WORK ITEM:
Once the line with "RaceCondition: Single-core race (core 0)" is found in the entries below, repeat it and each following line exactly, up to and including the line with "WRITE(counti) without proper". Add no other lines.

MATERIAL PROVIDED:
*** Block opens ***

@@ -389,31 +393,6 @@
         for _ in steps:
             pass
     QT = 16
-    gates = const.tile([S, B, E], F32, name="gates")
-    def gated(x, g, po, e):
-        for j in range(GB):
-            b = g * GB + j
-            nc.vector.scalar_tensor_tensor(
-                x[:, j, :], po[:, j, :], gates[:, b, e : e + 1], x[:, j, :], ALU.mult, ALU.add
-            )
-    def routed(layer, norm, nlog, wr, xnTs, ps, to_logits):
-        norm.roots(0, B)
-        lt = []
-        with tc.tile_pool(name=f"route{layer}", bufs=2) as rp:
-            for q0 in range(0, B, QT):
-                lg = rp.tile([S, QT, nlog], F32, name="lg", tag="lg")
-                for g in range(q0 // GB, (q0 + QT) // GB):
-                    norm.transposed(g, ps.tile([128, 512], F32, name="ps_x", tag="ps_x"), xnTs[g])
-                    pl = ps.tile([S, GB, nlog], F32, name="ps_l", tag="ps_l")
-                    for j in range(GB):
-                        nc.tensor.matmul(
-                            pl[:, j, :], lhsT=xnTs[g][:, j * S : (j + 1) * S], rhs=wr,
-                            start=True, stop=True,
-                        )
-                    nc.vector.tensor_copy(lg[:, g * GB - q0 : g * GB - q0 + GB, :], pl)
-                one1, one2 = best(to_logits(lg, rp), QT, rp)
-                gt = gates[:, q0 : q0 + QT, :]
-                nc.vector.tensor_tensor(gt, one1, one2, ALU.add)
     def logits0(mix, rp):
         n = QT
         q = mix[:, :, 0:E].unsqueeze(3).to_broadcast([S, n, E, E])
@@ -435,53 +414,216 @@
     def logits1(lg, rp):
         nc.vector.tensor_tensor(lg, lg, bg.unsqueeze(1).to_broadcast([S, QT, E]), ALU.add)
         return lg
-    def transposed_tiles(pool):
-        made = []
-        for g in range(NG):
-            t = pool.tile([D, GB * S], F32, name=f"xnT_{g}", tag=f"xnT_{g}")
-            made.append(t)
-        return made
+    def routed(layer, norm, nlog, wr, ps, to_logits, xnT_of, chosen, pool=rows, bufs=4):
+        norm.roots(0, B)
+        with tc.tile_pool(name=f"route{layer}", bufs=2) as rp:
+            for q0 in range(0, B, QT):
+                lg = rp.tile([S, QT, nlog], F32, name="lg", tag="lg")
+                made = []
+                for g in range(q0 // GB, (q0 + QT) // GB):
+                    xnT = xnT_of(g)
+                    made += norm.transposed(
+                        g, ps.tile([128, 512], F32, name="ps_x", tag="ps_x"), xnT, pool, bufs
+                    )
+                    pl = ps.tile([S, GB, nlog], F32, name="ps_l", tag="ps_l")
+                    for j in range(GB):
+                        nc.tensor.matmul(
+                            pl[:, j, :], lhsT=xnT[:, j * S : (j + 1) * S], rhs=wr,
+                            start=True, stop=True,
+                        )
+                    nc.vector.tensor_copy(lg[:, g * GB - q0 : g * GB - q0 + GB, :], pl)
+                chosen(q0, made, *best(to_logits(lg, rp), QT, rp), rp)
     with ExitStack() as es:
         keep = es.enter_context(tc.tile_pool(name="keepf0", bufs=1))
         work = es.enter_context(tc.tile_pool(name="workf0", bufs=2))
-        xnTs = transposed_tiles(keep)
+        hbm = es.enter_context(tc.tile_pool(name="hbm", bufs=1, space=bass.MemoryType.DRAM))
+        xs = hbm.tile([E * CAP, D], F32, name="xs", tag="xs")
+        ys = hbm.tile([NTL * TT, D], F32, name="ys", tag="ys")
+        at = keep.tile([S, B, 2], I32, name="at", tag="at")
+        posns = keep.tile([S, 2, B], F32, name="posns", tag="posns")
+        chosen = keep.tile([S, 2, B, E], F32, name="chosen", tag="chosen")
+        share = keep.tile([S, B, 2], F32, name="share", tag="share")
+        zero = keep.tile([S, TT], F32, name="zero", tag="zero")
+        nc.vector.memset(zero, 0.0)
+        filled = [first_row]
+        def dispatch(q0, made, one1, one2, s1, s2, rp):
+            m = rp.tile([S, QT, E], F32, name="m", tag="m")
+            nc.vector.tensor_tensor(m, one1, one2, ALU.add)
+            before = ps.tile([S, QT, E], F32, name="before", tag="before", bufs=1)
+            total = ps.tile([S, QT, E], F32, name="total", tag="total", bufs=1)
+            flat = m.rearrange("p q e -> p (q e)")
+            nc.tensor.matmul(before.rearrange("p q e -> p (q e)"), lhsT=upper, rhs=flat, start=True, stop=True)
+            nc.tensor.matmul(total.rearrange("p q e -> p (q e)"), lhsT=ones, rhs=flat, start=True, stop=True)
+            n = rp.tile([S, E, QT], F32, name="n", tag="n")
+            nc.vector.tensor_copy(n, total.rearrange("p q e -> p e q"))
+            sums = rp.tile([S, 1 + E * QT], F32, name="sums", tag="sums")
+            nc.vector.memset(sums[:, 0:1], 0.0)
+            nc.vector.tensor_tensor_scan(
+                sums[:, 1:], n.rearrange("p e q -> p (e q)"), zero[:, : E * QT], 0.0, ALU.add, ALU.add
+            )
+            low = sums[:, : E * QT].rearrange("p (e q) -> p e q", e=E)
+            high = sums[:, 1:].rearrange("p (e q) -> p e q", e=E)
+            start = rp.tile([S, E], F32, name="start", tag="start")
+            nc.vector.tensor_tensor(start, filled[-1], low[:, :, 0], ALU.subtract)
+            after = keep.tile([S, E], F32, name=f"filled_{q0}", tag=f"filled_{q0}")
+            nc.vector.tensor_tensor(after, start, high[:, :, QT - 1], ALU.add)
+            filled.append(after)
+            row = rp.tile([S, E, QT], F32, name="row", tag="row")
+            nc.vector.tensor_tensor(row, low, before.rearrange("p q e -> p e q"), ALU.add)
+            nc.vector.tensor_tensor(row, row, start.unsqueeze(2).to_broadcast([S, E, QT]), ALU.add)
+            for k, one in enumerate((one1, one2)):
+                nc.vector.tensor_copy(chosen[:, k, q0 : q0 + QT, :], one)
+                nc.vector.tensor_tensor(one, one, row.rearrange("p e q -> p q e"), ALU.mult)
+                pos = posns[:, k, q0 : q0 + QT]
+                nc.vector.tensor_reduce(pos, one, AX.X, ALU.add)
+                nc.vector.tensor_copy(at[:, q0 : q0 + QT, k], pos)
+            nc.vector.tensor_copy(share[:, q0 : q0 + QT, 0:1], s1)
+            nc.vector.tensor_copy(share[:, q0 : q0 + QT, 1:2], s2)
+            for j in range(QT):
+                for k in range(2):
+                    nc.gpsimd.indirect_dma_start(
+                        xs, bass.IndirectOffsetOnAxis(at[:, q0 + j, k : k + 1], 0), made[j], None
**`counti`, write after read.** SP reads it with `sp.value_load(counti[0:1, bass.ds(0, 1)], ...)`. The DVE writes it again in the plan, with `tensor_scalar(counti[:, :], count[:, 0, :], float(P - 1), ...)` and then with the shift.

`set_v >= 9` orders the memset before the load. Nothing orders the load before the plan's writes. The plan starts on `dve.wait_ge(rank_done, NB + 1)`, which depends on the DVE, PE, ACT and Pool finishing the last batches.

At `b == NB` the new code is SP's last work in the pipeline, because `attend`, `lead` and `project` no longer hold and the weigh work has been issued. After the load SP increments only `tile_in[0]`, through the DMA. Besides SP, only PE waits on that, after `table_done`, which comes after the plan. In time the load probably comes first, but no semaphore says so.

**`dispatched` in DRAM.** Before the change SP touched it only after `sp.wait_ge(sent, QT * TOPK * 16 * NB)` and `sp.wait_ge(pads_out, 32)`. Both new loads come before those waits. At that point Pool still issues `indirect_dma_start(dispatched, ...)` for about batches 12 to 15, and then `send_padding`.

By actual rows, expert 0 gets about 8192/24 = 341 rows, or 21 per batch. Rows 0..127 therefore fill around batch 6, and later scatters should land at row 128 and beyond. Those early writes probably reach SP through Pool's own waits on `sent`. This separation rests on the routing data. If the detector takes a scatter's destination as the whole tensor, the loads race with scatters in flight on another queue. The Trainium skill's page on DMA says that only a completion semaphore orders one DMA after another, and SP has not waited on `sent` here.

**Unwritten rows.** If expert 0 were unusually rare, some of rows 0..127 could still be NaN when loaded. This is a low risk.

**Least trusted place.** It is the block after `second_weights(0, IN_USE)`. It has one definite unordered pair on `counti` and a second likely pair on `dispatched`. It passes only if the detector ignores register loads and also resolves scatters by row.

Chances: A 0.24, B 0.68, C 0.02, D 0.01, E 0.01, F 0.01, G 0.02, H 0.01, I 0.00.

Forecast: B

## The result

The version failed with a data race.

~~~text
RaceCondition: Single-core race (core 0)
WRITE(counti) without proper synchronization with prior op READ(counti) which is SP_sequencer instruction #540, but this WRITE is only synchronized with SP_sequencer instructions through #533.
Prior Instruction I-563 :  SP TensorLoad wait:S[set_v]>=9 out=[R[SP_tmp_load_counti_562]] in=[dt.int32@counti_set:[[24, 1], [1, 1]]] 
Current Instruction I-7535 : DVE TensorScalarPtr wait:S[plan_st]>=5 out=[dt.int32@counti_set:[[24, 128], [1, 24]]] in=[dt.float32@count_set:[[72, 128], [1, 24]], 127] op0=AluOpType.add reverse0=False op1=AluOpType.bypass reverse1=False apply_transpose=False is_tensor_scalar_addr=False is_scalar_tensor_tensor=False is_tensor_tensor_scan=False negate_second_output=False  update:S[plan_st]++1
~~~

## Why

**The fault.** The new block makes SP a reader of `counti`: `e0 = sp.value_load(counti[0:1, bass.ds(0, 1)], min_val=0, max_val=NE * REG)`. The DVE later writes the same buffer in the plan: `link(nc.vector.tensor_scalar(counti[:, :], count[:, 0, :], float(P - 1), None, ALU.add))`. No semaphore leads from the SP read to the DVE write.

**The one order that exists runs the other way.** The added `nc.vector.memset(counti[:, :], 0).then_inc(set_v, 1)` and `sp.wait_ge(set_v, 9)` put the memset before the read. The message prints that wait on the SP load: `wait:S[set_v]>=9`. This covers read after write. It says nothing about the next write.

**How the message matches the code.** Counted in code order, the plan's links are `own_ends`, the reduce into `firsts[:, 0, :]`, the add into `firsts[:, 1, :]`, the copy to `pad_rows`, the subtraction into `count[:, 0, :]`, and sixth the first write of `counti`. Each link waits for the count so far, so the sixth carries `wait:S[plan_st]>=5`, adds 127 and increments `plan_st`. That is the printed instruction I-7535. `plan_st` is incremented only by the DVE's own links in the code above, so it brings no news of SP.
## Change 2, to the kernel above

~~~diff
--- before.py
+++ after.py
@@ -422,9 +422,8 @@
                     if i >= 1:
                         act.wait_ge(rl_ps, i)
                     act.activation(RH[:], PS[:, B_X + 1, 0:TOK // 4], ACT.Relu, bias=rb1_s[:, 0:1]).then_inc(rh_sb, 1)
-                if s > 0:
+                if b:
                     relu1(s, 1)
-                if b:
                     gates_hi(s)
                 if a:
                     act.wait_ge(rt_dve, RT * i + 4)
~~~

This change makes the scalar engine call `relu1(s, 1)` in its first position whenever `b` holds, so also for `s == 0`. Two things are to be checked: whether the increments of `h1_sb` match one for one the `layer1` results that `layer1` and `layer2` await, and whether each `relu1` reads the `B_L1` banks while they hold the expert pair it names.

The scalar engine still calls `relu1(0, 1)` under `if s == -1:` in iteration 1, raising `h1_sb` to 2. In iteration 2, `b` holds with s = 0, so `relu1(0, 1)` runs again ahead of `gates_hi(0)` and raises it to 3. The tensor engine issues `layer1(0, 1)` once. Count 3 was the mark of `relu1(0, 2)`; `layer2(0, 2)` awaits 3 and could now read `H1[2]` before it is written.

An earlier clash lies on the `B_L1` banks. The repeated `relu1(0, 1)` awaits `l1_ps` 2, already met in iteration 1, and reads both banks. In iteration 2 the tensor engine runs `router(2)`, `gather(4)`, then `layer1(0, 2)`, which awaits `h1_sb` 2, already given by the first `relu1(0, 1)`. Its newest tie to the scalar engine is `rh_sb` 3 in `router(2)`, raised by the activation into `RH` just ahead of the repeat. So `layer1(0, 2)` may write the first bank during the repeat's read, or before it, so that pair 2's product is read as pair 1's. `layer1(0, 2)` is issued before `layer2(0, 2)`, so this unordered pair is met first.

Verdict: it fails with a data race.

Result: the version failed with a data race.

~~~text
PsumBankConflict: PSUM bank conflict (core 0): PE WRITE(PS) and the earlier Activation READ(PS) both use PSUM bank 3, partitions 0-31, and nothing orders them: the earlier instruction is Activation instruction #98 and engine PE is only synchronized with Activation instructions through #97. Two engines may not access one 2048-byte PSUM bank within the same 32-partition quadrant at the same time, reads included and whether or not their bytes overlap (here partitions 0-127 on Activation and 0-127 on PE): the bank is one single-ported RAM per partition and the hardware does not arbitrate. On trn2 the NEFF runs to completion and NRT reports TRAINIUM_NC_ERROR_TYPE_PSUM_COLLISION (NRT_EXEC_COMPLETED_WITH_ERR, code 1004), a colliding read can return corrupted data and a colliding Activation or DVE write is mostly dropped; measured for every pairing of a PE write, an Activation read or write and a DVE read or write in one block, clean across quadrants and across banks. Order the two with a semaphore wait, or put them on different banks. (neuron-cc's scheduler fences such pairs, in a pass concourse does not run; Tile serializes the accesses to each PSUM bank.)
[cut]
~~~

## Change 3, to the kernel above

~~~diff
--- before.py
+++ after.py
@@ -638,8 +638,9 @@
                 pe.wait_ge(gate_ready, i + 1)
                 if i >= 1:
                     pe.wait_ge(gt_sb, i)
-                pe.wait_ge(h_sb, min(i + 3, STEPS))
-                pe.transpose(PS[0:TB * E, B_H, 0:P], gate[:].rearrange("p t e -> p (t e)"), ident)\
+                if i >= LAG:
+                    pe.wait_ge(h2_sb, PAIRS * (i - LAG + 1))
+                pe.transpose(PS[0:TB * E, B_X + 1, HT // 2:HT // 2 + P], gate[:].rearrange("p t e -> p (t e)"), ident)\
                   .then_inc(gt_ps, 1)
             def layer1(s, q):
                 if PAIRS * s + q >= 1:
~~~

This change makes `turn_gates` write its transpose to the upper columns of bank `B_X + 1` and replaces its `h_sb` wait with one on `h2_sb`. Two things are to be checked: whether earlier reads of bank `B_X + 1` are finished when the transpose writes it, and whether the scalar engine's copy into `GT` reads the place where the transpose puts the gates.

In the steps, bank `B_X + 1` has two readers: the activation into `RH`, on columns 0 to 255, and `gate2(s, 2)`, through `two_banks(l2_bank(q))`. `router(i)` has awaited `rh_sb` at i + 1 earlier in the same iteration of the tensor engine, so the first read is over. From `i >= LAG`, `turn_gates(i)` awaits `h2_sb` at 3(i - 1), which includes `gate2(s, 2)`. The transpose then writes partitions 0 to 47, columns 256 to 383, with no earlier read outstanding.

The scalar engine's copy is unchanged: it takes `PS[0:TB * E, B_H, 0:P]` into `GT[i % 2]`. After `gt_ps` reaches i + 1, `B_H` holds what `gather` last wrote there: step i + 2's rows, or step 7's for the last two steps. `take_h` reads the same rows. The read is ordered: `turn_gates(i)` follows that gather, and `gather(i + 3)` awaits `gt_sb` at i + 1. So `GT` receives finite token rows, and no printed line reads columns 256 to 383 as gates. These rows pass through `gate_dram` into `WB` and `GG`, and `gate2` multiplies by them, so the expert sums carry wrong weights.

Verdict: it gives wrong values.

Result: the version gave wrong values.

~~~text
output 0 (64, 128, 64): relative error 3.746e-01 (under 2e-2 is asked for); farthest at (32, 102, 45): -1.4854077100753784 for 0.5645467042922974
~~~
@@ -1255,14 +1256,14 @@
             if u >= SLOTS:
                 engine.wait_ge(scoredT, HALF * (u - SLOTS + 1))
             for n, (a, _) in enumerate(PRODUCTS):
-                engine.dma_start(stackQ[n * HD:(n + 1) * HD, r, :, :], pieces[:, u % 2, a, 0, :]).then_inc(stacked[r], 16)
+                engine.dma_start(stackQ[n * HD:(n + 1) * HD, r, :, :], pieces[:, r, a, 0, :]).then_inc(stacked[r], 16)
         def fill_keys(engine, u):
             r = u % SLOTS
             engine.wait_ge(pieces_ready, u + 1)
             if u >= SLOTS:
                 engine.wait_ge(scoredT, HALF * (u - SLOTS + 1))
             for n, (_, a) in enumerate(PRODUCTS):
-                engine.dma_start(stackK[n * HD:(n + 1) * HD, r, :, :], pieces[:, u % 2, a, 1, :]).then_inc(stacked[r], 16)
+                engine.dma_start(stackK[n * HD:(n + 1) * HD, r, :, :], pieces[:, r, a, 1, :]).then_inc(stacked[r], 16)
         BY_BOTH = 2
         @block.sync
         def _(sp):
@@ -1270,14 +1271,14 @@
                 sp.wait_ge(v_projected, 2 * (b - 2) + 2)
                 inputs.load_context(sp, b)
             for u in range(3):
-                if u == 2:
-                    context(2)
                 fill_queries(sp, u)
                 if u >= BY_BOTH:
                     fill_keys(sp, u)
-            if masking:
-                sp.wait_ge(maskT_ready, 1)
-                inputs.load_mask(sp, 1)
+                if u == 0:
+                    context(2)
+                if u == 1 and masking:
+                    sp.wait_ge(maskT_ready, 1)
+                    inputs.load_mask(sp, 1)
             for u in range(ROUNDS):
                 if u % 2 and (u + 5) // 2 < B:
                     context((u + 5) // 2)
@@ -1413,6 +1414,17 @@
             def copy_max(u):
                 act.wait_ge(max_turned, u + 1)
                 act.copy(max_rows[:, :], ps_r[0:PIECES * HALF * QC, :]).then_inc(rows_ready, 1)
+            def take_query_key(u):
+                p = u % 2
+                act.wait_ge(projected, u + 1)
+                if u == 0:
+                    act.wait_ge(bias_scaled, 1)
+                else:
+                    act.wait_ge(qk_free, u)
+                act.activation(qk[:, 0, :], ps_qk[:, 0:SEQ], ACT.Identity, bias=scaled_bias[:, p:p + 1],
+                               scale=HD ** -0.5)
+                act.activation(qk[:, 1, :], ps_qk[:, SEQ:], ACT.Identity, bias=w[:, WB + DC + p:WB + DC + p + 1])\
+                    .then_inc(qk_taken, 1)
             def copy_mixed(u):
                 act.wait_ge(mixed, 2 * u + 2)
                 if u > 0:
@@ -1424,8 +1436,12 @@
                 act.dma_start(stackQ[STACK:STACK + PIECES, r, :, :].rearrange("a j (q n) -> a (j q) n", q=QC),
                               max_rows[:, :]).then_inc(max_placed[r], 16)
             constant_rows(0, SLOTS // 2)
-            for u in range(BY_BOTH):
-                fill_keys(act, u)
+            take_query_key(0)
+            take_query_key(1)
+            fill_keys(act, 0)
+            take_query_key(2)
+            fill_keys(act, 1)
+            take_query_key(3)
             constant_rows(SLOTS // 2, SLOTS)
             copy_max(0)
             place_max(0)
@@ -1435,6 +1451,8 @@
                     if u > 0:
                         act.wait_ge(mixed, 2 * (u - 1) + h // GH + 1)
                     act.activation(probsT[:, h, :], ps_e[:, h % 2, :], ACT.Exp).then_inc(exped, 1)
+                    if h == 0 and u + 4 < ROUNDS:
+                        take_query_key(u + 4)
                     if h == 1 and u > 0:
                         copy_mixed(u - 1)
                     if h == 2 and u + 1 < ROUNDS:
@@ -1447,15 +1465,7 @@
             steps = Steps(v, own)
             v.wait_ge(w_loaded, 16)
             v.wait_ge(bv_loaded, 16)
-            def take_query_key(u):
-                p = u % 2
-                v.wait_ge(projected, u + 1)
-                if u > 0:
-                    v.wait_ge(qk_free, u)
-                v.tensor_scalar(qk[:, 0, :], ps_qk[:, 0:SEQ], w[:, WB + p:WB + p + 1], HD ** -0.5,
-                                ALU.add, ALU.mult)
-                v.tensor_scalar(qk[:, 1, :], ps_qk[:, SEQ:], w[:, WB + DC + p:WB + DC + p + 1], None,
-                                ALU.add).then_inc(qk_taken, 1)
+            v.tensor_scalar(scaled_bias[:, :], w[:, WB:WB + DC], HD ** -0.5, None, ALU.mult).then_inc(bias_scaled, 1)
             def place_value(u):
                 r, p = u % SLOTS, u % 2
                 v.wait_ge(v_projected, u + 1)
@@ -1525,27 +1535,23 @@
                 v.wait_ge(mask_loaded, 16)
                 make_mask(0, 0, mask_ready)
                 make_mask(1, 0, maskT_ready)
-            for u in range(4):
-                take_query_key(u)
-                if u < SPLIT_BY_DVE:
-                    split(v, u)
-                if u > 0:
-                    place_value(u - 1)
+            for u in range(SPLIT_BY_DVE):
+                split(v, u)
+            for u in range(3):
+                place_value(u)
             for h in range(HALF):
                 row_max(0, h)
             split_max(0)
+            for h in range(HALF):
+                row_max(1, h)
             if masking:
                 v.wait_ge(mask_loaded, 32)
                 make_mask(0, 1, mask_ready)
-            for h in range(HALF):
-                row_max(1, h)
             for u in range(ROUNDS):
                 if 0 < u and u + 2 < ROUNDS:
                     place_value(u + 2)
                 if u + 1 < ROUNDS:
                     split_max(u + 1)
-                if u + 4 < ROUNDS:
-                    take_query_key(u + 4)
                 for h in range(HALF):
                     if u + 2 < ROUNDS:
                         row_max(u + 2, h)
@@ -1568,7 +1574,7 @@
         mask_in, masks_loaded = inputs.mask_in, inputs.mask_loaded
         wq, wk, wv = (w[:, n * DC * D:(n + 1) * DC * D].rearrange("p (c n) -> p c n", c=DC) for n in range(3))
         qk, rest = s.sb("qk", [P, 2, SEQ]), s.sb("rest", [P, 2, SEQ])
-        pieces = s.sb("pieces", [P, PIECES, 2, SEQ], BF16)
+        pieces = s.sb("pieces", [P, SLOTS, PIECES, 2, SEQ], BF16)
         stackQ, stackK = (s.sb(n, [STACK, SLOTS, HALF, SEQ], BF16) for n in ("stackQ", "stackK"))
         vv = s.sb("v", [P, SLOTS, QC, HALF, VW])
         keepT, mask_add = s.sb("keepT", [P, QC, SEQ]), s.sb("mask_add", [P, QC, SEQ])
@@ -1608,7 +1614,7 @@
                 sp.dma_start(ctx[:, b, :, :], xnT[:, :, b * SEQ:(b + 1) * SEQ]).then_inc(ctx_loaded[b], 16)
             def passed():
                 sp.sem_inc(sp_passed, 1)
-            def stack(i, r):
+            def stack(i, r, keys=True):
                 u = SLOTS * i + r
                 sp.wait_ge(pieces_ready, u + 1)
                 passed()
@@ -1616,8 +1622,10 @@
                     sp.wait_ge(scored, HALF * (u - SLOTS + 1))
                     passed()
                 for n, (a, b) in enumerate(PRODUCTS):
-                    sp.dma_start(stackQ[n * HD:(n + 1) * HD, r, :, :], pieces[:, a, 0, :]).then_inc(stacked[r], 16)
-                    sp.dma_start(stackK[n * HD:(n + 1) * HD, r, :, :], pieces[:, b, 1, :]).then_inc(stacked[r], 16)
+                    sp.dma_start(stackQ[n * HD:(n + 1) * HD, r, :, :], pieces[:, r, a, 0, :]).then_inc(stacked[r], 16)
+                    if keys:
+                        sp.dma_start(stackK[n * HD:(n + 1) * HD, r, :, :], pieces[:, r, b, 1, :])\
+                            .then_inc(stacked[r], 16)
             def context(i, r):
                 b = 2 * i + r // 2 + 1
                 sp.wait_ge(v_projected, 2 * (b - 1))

*** Block closes ***

EXERCISE SOLUTION:
RaceCondition: Single-core race (core 0)
WRITE(counti) without proper synchronization with prior op READ(counti) which is SP_sequencer instruction #540, but this WRITE is only synchronized with SP_sequencer instructions through #533.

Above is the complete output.